> **Aim of the task**:
Take the data below and filter it for lines containing the word "gather"; show each line found.

= = = = =

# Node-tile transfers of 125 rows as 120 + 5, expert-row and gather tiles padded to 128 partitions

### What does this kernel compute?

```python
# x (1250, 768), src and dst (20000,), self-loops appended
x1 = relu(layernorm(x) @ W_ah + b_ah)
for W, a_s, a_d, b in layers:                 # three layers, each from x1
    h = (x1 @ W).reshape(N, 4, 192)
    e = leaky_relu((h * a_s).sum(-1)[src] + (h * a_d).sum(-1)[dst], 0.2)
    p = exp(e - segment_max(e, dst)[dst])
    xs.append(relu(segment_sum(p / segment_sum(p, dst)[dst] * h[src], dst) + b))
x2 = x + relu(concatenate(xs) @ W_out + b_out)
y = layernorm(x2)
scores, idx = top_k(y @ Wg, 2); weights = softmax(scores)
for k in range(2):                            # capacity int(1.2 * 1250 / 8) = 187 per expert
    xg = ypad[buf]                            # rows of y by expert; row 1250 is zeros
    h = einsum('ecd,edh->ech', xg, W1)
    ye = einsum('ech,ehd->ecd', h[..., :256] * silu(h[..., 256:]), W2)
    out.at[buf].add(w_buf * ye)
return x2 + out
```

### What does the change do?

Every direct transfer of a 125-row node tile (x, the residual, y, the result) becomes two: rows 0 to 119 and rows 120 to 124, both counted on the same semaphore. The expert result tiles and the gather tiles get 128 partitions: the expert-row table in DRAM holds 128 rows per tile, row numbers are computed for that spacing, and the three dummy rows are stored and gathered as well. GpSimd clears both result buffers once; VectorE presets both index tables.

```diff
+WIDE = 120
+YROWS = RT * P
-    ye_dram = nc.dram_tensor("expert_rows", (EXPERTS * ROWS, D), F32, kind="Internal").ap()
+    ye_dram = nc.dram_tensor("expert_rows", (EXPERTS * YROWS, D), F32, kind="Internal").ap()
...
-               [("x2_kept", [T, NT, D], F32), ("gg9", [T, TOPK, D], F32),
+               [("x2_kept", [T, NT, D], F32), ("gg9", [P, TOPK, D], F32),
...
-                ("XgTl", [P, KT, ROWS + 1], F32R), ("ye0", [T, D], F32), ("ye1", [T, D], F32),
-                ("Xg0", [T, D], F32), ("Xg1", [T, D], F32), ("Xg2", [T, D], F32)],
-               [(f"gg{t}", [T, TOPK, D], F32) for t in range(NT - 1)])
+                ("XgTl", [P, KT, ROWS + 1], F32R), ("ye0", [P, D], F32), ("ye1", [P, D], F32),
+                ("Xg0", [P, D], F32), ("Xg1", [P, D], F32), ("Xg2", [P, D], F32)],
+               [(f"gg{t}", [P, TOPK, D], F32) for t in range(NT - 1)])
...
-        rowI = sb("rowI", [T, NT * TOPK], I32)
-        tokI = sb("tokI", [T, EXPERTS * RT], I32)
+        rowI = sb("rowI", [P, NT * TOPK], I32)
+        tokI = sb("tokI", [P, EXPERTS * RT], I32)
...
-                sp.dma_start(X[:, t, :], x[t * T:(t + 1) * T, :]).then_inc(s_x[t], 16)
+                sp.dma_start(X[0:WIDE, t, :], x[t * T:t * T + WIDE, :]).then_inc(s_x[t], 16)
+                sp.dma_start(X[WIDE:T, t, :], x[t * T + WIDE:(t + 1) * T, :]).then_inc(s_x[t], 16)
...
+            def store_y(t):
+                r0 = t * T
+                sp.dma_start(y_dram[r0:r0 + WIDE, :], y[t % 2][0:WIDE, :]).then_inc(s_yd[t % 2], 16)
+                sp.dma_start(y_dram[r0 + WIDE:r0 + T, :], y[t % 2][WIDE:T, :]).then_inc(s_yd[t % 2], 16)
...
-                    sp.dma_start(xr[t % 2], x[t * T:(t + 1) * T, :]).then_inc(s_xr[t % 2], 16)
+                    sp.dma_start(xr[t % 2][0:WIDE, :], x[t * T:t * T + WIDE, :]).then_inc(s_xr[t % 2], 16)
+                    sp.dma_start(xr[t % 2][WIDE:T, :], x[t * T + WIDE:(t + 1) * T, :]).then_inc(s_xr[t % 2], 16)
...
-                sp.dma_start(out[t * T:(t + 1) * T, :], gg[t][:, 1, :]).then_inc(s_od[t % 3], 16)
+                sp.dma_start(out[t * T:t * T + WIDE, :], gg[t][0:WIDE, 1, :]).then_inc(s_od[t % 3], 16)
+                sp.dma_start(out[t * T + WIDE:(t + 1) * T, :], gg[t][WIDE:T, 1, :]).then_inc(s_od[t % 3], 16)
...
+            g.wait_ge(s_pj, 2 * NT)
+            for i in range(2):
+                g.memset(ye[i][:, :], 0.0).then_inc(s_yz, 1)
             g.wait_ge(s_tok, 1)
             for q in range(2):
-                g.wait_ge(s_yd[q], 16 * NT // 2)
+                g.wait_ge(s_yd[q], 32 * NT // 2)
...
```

= = = = =

> **Task output**:
# Node-tile transfers of 125 rows as 120 + 5, expert-row and gather tiles padded to 128 partitions
Every direct transfer of a 125-row node tile (x, the residual, y, the result) becomes two: rows 0 to 119 and rows 120 to 124, both counted on the same semaphore. The expert result tiles and the gather tiles get 128 partitions: the expert-row table in DRAM holds 128 rows per tile, row numbers are computed for that spacing, and the three dummy rows are stored and gathered as well. GpSimd clears both result buffers once; VectorE presets both index tables.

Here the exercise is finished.